Reverend Miguel d’Escoto Brockman of Nicaragua, President of the General Assembly, tried to frame the dialogue with a “concept paper” that argued that R2P was just colonialism in a new package. D’Escoto wrote that the correct way to eliminate genocide and other mass atrocities was to reform the world financial system, redistribute wealth, and reform the UN Security Council. He said in the UNGA dialogue, that “Recent and painful memories related to the legacy of colonialism, give developing countries strong reasons to fear that laudable motives can end up being misused, once more, to justify arbitrary and selective intervention against the weakest states. …We must take into account the prevailing lack of trust from most of the developing countries when it comes to the use of force for humanitarian reasons.”

And while his critique may represent one extreme, the controversy swirling around R2P has a number of countries concerned that R2P is merely a justification for interference by developed countries in the affairs of developing nations.

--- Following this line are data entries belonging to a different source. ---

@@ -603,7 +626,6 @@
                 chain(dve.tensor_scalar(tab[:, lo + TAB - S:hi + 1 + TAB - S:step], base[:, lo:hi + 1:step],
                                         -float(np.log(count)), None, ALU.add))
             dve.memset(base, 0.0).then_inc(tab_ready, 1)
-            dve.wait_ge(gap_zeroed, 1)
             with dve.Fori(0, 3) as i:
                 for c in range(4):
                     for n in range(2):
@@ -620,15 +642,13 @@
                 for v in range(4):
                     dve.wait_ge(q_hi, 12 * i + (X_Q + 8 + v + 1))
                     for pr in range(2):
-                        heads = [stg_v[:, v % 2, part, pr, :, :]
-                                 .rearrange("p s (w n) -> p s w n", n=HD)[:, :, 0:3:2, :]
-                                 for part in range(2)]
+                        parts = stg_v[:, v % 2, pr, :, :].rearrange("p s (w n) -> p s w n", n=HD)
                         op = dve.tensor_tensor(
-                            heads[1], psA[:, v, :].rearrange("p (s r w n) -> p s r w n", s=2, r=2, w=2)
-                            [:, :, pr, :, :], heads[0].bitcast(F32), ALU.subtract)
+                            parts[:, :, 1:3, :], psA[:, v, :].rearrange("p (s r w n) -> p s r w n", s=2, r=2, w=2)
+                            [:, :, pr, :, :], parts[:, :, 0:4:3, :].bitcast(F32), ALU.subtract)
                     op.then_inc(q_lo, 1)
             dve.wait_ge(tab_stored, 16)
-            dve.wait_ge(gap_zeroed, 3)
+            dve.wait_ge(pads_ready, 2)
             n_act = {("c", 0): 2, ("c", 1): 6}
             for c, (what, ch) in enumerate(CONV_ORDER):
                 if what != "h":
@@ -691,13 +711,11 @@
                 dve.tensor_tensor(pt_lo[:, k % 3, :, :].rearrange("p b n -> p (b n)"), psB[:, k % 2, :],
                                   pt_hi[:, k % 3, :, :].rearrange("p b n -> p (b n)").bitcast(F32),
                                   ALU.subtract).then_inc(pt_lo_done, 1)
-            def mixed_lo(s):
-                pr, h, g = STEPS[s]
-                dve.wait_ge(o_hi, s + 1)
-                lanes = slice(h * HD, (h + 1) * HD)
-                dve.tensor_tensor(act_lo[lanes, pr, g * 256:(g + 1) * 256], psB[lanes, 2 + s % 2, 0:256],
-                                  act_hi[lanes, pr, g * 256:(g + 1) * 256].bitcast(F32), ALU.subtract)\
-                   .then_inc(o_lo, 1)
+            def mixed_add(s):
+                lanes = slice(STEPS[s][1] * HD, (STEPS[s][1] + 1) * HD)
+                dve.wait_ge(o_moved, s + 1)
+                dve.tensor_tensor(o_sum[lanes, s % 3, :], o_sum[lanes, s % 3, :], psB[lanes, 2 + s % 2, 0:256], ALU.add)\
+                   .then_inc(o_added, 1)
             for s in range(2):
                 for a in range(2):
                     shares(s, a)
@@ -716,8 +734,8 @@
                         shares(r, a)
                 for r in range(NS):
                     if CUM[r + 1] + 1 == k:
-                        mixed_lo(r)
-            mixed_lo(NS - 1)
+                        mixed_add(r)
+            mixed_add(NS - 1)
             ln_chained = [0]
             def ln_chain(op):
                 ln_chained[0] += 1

I find this comment extremely interesting — is the way we’re attempting to fight genocide today even an effective method of doing so? Though the Save Darfur movement has mobilized millions against genocide and created the first activist movement to do so, it hasn’t necessarily been effective in translating advocacy into action thus far. Perhaps the R2P concept must be part of a much larger process of reform and redistribution that might be more effective in the long run.

I don’t think that R2P will necessarily be misused by powerful countries to intervene in poorer countries. Indeed, countries like Sudan or other countries at risk for conflict/genocide are not necessarily countries the U.S. has an interest in. Despite the concept of R2P and the citizen movement, the U.S. hasn’t taken strong action on Darfur. The U.S. similarly may not have much interest in other at-risk countries.

But I would question, ultimately, whether the idea of R2P is even what is most necessary. As alluded to in the quote, we have to somehow be working towards prevention of genocide, towards a more just and equitable world order in which genocide would never be possible in the first place. Currently, we are so focused towards intervention that the larger piece of the puzzle - prevention - has almost been forgotten. Of course, the roots of genocide are in discrimination, inequality, and poverty. Working to eradicate these strands of hatred through development efforts might be a part of the prevention process. Rather than simply depending on individual countries to step in and play the savior, we need to simultaneously develop a longer-term vision and international framework for ensuring that genocide does not become possible anywhere in the future. While advocacy and R2P is necessary for Darfur, these tools may not be sufficient to prevent the emergence of genocide elsewhere in the future, and a more holistic strategy for prevention must be developed.